= PLA Hong Kong Garrison Honour Guard Battalion =

Military unit

The PLA Hong Kong Garrison Honour Guard Battalion (中國人民解放軍駐香港部隊儀仗隊) is the ceremonial unit for the People's Liberation Army Hong Kong Garrison based in the Hong Kong Special Administrative Region (HKSAR). It consists of 210 soldiers from the People's Liberation Army Ground Force, Air Force and Navy who are based at Stonecutters Island. It provided public duties for all events of a ceremonial nature on behalf of the PLA during events of regional importance in the HKSAR. It was formed in 1994 as a result of the impending transfer of sovereignty over Hong Kong. At the time of its founding, it was composed of some members of the PLA Honour Guard in Beijing. It began to recruit female soldiers in February 2016. Unlike the unit in the capital, the Hong Kong unit is not a purely ceremonial unit as it is also capable of becoming active duty infantry when needed. A requirement for membership in the unit is being at least . It is attached directly to the PLAHK Garrison through the Infantry Garrison Brigade.

Its holiday activities cover:

- Labour Day (1 May)
- Hong Kong Special Administrative Region Establishment Day (1 July)
- PLA Day (1 August)
- Victory of War of Resistance against Japan Day (2 September)
- National Day of the People's Republic of China (1 October)

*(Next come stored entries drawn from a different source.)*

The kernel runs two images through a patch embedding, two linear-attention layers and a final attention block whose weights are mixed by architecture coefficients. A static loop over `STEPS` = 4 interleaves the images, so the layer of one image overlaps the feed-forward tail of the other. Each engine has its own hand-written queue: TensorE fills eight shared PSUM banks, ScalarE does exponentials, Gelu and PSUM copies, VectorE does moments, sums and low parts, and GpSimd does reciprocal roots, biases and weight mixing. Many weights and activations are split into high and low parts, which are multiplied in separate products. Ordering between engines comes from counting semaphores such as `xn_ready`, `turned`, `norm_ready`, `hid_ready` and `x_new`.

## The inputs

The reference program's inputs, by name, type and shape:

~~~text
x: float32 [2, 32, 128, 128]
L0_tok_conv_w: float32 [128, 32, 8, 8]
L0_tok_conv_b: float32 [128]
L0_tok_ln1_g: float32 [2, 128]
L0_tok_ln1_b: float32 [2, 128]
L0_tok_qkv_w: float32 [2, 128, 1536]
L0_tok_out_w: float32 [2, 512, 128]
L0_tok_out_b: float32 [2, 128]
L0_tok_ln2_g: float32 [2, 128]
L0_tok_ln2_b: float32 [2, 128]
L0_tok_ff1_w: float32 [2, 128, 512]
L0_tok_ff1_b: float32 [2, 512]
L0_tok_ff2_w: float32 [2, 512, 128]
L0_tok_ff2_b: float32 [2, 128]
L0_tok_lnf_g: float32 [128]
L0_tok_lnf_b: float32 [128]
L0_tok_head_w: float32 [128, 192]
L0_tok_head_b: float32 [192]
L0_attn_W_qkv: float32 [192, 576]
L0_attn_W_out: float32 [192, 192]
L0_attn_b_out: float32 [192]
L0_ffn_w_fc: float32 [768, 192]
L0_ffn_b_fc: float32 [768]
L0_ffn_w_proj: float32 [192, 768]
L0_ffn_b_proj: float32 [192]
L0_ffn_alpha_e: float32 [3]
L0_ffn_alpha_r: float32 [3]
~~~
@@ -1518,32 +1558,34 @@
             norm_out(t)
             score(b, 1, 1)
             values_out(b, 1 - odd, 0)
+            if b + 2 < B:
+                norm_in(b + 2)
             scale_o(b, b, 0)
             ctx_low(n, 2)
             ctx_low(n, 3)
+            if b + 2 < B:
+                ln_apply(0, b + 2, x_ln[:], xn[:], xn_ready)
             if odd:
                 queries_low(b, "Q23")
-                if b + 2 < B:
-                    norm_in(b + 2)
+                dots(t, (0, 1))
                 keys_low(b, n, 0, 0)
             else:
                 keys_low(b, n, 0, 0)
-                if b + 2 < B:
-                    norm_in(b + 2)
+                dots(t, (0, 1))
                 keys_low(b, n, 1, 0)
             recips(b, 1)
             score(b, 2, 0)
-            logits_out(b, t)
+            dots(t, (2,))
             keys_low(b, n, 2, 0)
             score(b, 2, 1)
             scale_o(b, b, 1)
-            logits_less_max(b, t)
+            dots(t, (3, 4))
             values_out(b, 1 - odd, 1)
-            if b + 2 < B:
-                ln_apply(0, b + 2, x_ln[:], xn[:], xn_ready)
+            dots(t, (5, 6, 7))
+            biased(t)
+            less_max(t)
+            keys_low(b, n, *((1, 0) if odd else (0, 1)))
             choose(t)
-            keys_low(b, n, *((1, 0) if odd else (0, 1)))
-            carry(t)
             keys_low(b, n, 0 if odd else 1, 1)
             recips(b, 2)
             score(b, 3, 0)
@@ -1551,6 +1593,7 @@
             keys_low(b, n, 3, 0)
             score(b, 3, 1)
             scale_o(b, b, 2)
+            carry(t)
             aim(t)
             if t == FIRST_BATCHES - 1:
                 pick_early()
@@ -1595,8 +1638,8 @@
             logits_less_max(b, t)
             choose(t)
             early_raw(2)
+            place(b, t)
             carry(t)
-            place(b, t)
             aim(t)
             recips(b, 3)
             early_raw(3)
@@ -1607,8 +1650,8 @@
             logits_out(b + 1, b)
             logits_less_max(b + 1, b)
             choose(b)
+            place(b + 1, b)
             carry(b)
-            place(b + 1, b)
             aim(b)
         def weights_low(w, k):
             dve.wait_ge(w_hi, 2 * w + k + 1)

It provides the guard of honour for all open days conducted by the PLAHK Garrison, taking part in every military parade in Hong Kong since the PLA Day Parade 2004, and was most recently featured at the 2017 Establishment Day parade at Shek Kong Airfield. On 23 September 2019, ahead of the 70th anniversary of the People's Republic of China, the color guard raised the national flag at Pui Kiu Middle School during a morning assembly. It also has taken part in military tattoos such as the International Military Tattoo in Hong Kong. In February 2021, ten soldiers from the battalion began training members of the Hong Kong Police Force in Chinese-style goose stepping in preparation for the handover parade on 1 July 2022 in honor of the 25th anniversary celebrations of the handover of Hong Kong.

Like most PLA ceremonial units, its uniform for public functions is the Type 07 uniform. The color guard utilizes the QBZ-95-1 while on parade while the rest of the unit uses the Type 56 Ceremonial Rifle.